*** Opening of Provided records ***
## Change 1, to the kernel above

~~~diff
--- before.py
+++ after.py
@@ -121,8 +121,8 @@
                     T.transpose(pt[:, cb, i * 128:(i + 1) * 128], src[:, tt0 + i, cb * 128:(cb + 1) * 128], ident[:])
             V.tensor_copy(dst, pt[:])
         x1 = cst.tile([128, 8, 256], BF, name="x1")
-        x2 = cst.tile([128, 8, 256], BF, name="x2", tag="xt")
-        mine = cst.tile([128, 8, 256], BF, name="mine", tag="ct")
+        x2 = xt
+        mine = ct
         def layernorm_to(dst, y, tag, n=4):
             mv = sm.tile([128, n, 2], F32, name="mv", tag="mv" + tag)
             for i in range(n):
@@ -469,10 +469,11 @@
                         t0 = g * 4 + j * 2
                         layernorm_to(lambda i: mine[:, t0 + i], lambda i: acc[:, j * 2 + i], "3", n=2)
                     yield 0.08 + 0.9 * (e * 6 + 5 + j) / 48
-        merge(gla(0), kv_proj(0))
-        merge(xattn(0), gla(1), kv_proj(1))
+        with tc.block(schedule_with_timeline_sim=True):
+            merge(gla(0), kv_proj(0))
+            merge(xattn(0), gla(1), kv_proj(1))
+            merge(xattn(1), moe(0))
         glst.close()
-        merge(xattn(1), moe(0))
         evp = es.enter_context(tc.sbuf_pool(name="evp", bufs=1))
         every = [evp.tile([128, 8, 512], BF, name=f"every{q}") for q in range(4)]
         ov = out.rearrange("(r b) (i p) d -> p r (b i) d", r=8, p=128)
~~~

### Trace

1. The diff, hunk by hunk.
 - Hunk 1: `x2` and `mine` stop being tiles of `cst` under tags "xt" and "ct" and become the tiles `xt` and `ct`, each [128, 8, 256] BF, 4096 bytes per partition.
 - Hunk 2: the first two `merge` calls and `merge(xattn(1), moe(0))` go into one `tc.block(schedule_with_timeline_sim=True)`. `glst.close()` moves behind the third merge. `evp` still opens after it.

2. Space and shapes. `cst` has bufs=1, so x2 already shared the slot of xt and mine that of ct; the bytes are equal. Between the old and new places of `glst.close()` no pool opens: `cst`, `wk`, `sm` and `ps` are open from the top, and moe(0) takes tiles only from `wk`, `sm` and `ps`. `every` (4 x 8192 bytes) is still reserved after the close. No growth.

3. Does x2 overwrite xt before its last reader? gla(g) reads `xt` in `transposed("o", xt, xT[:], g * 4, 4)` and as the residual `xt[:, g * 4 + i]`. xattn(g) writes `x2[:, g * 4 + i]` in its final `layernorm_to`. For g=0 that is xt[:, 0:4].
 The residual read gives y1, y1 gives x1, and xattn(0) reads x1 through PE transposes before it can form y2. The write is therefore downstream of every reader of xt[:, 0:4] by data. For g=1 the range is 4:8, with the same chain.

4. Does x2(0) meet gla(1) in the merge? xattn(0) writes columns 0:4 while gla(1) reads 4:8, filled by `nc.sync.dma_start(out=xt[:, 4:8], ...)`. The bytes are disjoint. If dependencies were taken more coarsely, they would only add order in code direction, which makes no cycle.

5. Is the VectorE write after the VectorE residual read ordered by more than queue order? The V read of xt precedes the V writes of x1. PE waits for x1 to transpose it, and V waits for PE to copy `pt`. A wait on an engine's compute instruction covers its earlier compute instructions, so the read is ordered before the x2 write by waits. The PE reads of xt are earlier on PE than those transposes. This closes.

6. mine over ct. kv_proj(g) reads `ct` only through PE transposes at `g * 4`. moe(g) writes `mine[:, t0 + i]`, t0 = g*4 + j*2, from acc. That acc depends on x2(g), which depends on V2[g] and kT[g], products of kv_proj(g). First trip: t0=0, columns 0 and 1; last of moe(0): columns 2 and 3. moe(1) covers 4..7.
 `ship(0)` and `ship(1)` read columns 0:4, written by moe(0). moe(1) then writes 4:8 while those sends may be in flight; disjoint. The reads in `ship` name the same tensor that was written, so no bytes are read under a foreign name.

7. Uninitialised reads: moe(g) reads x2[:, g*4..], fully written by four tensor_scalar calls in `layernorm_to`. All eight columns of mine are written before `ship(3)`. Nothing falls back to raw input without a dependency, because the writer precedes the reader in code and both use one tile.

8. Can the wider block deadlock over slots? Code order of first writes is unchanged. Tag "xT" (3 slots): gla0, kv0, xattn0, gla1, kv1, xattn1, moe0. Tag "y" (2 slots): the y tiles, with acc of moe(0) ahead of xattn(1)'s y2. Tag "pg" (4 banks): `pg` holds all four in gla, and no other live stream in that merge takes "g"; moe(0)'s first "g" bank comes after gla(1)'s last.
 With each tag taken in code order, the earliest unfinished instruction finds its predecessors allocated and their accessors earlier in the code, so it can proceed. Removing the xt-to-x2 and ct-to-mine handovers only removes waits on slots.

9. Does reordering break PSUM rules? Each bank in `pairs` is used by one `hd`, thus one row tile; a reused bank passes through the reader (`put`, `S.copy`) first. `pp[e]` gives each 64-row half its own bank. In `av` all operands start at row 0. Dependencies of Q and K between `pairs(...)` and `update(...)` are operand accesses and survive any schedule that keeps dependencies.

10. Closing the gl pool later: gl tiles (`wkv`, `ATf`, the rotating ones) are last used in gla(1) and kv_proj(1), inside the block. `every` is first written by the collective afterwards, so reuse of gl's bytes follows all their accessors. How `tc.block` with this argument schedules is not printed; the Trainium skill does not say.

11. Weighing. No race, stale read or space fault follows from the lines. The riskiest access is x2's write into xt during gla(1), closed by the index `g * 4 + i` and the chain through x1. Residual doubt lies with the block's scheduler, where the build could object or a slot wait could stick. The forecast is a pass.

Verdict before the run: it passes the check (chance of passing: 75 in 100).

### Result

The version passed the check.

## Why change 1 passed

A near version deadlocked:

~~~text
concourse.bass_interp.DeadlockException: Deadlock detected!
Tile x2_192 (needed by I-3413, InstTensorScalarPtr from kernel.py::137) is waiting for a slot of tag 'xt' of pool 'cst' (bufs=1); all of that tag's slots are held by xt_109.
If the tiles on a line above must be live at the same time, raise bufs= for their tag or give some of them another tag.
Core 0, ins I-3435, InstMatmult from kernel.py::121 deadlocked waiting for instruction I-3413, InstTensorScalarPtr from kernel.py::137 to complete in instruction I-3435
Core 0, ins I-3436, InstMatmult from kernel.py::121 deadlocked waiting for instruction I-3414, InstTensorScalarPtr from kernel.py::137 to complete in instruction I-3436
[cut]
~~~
*** Close of Provided records ***
Return a copy of every line in the records that includes the string "passed".

The version passed the check.
## Why change 1 passed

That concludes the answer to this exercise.